Il était seulement trois heures de l'après-midi. Nous avions donc décidé d'essayer d'intégrer quelque chose au programme de demain. La chose la plus proche (et la plus facile) à faire était la Clapham Junction Cart Ruts, une série de pistes reliées à la terre. dans le rocher. Personne ne sait exactement qui ou pourquoi ils ont été creusés dans le roc, mais la théorie qui prévaut est qu'ils ont été causés par des charrettes en bois parcourant les mêmes pistes encore et encore, dévorant lentement le roc. Leur fabrication fait l’objet de débats importants et va de 2000 à 700 avant notre ère, mais en réalité, personne ne le sait vraiment. Nous sommes donc partis à la découverte de ces artefacts historiques fascinants qui, selon Google, n'étaient qu'à quinze minutes en voiture. En route, nous avons trouvé la route que nous étions censés descendre et c'était une rue à sens unique non pavée! Nous avons donc poursuivi notre chemin en essayant de trouver un autre moyen d'entrer. Après avoir arrêté Alex, elle a regardé sur son téléphone et a trouvé des indications sur un site Web, car Google se révélait inutile, car il essayait de nous emmener sur des routes fermées. Même en suivant ces indications, nous avons eu du mal à le trouver, car la région dans laquelle il se trouve est un véritable labyrinthe de labyrinthes de petites routes et de ruelles. Nous avons traversé la même ville trois fois avant de finalement trouver la bonne route et enfin de comprendre pourquoi elle avait été si difficile à localiser. La route entière qui menait aux ornières de la charrette avait été déchirée et se relâchait. En conséquence, il était uniquement ouvert au trafic résidentiel, ce qui signifiait que nous devions garer la voiture à proximité et continuer à pied.

Nous avons trouvé un panneau et avons tourné à droite sur une prairie rocheuse qui menait à une carrière, n'ayant aucune idée de la façon dont nous allions trouver ces ornières, qui semblaient ne pas être surveillées ou protégées par personne. Après de longues recherches, nous les avons trouvés près du début de la carrière, sur le côté, sans aucun signe indiquant qu'ils étaient là; juste une série de pistes dans le rocher, complètement non marquées, sans rien pour vous dire la grande importance que vous avez été témoin. La lumière s'estompant lentement au coucher du soleil, nous avons donc rapidement pris des photos en suivant les traces.
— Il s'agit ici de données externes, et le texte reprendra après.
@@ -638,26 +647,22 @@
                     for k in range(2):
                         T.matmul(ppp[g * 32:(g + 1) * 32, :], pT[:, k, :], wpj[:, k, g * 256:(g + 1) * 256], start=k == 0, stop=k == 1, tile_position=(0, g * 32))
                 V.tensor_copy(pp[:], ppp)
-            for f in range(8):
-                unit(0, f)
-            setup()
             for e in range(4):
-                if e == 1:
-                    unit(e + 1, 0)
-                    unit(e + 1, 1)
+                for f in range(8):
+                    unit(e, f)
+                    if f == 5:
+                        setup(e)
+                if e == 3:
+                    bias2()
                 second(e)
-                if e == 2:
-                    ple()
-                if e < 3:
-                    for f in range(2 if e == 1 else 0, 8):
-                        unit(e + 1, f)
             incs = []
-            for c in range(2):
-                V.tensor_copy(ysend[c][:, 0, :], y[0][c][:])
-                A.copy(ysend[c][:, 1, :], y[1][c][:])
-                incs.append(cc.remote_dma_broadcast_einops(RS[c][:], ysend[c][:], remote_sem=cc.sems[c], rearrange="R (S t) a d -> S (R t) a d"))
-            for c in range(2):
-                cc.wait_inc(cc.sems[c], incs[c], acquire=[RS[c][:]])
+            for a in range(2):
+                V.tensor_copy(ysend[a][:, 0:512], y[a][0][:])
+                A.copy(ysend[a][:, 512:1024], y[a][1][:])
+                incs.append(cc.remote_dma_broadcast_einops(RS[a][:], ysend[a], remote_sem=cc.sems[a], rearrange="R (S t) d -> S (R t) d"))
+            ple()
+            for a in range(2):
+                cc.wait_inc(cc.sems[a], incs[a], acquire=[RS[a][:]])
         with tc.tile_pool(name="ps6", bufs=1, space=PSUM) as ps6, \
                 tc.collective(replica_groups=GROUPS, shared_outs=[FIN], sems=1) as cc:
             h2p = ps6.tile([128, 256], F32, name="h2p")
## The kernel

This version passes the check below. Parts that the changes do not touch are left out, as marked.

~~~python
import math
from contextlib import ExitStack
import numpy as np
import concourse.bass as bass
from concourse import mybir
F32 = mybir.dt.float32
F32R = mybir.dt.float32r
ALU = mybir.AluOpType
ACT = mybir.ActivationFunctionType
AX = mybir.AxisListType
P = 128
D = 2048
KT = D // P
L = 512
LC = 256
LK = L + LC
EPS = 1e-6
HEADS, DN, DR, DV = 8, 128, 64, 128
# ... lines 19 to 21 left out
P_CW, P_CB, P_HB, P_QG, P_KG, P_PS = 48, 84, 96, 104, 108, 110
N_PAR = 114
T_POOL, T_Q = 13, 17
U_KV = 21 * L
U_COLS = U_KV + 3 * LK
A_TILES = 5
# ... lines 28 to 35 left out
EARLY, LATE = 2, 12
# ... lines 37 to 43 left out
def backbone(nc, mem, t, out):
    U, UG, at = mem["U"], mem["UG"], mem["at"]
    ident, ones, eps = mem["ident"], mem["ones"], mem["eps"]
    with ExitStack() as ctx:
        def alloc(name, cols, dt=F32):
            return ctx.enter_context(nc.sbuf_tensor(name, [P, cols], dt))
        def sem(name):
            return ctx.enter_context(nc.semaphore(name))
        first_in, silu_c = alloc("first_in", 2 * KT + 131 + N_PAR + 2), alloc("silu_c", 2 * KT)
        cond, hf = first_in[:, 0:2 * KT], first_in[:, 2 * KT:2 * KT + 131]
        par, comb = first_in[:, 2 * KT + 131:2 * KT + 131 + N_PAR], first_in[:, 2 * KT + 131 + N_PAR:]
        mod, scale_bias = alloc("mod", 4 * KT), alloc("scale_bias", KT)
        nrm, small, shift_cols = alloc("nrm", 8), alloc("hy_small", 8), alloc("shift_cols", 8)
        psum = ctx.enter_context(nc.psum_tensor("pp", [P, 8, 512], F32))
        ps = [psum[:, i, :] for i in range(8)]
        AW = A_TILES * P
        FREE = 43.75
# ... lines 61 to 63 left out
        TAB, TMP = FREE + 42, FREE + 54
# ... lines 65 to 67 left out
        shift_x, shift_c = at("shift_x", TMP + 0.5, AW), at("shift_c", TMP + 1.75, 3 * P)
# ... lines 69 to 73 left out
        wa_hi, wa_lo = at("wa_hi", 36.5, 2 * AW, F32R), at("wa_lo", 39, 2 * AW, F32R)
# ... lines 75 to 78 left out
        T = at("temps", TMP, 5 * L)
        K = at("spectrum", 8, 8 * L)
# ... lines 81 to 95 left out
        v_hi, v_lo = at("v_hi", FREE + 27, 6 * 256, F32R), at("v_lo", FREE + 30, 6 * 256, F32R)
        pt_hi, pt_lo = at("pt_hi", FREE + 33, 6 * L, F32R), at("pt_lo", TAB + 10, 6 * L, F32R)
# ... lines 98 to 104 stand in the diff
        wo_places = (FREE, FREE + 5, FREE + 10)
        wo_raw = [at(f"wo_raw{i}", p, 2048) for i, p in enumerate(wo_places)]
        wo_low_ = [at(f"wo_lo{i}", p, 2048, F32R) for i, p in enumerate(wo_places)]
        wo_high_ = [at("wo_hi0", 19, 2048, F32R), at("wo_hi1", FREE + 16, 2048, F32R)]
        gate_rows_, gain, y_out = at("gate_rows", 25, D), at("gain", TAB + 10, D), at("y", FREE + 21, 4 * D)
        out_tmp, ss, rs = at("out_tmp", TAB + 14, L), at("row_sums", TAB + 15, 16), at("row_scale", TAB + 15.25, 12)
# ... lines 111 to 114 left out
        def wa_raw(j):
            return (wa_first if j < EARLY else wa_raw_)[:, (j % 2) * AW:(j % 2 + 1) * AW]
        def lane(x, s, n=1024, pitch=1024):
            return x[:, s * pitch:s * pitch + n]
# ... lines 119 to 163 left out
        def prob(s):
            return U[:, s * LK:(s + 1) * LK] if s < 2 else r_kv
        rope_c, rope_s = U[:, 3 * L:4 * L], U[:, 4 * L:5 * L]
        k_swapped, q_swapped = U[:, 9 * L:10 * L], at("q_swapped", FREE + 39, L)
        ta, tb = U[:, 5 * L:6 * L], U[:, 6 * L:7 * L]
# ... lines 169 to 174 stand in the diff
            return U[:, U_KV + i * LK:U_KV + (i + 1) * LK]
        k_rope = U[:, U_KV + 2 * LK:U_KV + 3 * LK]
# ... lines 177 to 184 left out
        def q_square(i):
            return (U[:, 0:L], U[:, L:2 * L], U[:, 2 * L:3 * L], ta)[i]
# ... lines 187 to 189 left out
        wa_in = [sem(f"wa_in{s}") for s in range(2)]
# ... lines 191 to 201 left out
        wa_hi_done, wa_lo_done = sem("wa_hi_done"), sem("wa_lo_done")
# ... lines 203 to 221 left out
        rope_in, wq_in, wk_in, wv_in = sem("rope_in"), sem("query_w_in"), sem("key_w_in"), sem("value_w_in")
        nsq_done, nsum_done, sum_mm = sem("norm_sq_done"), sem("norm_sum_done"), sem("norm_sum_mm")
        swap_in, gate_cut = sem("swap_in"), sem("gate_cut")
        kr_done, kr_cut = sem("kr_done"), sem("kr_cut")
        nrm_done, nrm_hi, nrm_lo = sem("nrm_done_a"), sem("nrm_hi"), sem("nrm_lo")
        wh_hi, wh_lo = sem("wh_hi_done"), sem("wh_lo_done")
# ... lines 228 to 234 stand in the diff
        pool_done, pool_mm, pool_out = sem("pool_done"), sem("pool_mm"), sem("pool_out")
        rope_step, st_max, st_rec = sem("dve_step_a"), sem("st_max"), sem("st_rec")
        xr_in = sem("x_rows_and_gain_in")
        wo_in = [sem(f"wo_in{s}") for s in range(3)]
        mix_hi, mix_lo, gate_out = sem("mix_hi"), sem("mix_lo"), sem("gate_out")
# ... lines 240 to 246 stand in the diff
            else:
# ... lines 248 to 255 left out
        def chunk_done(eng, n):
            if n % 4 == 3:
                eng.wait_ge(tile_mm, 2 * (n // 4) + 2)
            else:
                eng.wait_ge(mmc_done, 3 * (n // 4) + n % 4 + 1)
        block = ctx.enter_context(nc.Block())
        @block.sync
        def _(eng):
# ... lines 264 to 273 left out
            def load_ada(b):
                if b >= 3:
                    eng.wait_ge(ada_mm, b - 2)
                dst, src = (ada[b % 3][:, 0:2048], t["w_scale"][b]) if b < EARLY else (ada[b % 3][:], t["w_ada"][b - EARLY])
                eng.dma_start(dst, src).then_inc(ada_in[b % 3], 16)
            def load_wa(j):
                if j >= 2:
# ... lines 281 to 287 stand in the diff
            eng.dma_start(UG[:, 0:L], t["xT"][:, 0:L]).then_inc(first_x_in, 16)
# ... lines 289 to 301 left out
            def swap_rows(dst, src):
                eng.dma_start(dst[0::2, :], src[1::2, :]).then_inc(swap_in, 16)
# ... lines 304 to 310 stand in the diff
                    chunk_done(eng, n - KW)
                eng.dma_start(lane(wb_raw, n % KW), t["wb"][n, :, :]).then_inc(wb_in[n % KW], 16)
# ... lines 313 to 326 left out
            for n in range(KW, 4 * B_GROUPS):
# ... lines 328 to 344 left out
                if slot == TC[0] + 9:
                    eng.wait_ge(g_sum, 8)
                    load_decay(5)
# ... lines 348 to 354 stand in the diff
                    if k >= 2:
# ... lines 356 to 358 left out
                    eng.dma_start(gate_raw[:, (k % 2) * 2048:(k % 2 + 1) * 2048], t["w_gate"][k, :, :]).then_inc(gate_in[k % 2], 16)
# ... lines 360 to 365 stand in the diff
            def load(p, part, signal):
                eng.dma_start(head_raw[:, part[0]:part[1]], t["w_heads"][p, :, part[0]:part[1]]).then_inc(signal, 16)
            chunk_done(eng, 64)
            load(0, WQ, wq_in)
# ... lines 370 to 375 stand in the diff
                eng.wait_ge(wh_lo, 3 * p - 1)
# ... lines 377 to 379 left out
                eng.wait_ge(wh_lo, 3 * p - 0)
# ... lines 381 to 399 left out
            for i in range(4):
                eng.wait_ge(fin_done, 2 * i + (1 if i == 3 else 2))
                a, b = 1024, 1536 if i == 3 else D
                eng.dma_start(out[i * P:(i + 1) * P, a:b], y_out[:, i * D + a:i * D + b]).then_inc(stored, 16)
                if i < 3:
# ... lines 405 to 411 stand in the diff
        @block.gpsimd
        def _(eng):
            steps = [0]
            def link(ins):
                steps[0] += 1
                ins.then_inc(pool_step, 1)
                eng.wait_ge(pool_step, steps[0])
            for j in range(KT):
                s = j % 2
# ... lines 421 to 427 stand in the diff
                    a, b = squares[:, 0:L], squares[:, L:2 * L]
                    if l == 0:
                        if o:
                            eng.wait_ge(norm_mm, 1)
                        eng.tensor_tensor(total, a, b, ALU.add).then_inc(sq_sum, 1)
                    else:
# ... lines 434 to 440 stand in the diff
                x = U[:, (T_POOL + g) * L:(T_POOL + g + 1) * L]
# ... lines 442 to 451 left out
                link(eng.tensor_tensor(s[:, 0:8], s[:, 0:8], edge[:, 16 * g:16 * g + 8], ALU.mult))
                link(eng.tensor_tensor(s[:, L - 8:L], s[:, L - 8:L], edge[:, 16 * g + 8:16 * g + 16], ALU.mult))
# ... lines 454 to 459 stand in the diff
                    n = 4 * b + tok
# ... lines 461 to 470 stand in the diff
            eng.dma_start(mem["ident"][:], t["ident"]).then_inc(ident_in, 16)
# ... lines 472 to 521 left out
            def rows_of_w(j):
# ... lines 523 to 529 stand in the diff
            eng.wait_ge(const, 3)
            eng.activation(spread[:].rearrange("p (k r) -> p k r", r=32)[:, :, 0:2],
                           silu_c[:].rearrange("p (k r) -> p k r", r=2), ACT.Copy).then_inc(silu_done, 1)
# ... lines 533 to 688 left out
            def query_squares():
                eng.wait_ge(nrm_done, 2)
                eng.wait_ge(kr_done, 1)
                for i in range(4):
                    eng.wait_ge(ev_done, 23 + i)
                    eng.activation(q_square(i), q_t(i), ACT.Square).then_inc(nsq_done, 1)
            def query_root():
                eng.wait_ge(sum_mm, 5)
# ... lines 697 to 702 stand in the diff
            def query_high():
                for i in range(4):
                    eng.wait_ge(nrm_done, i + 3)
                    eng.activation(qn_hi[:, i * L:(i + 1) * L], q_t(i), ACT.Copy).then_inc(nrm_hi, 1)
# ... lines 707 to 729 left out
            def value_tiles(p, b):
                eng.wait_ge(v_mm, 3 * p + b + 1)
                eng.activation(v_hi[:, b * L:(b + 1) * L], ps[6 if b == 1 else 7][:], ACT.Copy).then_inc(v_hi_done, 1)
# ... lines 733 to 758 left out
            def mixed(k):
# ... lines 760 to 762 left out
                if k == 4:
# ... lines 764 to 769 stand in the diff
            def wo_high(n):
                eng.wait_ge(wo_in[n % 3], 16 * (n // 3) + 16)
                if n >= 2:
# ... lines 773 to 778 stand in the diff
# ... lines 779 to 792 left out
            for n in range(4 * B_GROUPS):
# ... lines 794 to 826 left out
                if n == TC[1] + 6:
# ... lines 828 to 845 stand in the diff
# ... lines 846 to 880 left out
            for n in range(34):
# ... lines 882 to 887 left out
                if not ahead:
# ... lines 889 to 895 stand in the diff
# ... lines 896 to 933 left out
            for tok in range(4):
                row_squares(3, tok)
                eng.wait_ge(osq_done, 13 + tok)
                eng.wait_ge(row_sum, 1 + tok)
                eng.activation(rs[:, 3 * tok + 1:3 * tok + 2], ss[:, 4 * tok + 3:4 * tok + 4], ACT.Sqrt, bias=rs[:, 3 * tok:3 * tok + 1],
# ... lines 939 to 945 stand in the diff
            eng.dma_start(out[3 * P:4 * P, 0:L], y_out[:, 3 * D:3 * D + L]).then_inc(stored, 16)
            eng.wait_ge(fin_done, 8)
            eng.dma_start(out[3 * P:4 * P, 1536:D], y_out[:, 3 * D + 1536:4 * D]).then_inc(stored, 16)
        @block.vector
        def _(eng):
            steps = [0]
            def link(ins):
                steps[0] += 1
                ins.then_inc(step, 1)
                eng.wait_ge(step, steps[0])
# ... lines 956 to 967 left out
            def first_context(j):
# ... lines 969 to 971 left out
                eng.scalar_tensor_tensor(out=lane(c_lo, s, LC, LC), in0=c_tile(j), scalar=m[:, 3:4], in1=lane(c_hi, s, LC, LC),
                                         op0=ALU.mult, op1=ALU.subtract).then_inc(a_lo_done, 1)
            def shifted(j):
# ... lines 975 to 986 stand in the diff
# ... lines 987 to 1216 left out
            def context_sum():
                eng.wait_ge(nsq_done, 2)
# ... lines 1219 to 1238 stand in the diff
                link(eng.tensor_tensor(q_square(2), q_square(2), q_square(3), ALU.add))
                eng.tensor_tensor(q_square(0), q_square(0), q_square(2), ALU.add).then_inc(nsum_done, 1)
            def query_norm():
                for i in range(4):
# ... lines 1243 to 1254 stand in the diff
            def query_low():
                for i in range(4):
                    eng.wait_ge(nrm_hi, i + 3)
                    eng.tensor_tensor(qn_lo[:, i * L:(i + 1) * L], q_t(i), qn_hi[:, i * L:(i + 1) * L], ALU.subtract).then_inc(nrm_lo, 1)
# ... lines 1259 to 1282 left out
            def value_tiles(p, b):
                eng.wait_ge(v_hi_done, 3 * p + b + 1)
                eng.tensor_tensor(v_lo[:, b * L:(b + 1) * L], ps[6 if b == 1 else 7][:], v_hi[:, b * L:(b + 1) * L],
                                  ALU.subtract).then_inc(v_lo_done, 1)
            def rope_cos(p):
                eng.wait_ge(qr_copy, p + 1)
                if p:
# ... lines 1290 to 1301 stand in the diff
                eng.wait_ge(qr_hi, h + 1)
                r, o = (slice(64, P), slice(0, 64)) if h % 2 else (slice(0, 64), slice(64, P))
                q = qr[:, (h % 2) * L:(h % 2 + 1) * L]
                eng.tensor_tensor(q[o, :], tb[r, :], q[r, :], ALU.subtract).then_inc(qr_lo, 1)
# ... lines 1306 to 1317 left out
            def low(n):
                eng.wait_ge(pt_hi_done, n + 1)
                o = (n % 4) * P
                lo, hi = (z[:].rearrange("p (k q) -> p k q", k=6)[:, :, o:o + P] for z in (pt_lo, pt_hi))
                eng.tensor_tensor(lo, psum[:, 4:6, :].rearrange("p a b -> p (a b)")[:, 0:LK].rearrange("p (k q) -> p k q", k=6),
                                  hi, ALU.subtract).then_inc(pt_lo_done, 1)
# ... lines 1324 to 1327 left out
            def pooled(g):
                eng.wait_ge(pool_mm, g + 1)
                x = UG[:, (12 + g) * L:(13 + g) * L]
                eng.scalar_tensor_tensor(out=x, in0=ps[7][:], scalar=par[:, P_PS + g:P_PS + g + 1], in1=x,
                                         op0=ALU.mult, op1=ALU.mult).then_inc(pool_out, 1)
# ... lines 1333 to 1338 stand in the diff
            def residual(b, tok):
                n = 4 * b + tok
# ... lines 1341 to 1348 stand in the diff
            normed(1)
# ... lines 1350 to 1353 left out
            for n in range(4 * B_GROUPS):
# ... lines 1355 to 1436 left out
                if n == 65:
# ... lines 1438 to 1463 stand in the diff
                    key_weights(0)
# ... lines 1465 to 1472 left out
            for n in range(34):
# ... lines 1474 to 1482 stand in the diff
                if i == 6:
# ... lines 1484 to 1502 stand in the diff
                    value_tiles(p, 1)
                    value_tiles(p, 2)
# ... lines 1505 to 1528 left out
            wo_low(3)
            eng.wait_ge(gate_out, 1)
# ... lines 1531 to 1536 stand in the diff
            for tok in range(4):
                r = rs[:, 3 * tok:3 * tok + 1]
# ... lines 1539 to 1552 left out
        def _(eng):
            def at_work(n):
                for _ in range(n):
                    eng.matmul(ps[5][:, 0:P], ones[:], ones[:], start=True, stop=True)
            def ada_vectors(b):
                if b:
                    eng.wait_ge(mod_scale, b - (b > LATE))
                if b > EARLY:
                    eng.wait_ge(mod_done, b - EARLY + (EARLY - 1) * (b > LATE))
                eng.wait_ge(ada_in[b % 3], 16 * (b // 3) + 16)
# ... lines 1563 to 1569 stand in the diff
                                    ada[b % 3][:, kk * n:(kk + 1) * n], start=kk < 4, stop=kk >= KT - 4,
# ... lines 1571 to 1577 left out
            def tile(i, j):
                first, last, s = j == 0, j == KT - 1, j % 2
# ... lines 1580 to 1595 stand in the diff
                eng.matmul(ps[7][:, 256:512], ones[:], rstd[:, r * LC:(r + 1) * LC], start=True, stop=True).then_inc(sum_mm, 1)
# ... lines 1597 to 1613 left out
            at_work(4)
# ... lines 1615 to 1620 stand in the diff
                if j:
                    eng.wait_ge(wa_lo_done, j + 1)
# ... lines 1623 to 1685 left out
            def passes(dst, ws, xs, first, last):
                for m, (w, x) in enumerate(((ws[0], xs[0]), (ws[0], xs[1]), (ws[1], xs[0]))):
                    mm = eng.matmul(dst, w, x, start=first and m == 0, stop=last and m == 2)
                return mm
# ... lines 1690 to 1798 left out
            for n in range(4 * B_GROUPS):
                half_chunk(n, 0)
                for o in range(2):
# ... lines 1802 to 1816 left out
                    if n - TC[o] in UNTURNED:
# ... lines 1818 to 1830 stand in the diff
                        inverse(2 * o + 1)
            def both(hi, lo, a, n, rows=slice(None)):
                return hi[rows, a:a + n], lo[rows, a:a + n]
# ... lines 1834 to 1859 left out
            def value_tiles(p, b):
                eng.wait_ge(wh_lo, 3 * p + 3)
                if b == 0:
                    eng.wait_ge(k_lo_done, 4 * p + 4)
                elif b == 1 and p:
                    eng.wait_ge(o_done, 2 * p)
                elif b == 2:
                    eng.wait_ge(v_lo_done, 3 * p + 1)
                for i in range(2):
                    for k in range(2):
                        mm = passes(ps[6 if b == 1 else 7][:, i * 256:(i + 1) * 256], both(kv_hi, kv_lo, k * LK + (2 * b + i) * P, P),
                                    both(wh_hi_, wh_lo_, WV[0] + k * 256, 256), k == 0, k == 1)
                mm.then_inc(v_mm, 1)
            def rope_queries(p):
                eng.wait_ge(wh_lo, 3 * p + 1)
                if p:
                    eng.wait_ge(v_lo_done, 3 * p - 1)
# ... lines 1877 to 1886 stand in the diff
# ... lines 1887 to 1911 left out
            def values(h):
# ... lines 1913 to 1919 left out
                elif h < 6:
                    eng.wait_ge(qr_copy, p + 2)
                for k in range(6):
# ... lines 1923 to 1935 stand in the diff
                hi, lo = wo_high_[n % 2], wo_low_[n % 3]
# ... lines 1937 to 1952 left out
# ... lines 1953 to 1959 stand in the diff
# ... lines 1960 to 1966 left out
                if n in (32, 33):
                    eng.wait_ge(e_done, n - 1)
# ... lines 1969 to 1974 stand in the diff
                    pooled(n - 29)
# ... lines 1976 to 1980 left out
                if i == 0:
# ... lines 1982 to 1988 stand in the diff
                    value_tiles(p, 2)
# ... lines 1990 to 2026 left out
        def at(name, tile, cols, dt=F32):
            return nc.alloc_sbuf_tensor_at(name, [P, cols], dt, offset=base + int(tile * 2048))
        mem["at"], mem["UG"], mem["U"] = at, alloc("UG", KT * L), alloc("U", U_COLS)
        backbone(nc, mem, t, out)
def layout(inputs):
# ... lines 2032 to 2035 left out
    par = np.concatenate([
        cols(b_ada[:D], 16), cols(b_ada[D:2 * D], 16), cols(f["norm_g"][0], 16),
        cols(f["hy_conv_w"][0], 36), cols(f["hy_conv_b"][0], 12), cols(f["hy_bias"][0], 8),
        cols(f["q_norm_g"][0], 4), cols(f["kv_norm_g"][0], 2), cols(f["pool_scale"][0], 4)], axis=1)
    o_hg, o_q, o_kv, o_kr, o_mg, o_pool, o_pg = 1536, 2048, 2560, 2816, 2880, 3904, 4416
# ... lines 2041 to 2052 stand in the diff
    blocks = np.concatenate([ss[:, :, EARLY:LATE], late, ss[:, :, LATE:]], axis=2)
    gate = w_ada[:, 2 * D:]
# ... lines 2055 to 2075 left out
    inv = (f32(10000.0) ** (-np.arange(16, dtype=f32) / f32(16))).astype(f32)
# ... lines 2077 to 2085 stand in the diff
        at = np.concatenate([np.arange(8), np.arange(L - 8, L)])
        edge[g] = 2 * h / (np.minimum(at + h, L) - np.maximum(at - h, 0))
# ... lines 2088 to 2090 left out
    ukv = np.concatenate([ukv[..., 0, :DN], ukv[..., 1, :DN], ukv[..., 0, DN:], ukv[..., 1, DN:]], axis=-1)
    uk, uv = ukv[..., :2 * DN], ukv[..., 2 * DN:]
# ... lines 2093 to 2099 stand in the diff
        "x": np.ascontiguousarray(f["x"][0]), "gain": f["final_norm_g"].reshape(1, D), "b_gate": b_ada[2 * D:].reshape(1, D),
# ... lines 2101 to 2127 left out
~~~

Certains d'entre eux étaient plutôt faibles, mais d'autres étaient distincts, se croisant autant qu'ils coupaient à travers le rocher. C’était un mystère déroutant, mais au moins nous les avons trouvés! Pour couronner le tout, la région est assez élevée et nous avons donc eu une vue imprenable sur une grande partie de Malte, évasée juste en dessous de nous. C’était une excellente façon de terminer la journée et, même si cela aurait été agréable de l’avoir trouvée plus tôt, rien ne vaut une vue magnifique au coucher du soleil pour finir une journée de découverte.

Sur le chemin du retour, nous avons trouvé la bonne route que nous aurions dû prendre, mais sans aucune signalisation (et Google n’en ayant aucune idée), c’était une aiguille dans une botte de foin pour trouver la bonne route la première fois. Après un trajet rapide pour rentrer chez nous, évitant la majeure partie de la terrible heure de pointe maltaise, nous avons passé le reste de la nuit au repos et au travail, pendant que Alex préparait un délicieux risotto au poulet, aux champignons et au chorizo ​​pour le dîner. À la lumière d’aujourd’hui, nous avions réorganisé notre journée de demain et nous nous rendions à Mdina, la patrie ancestrale de Malte.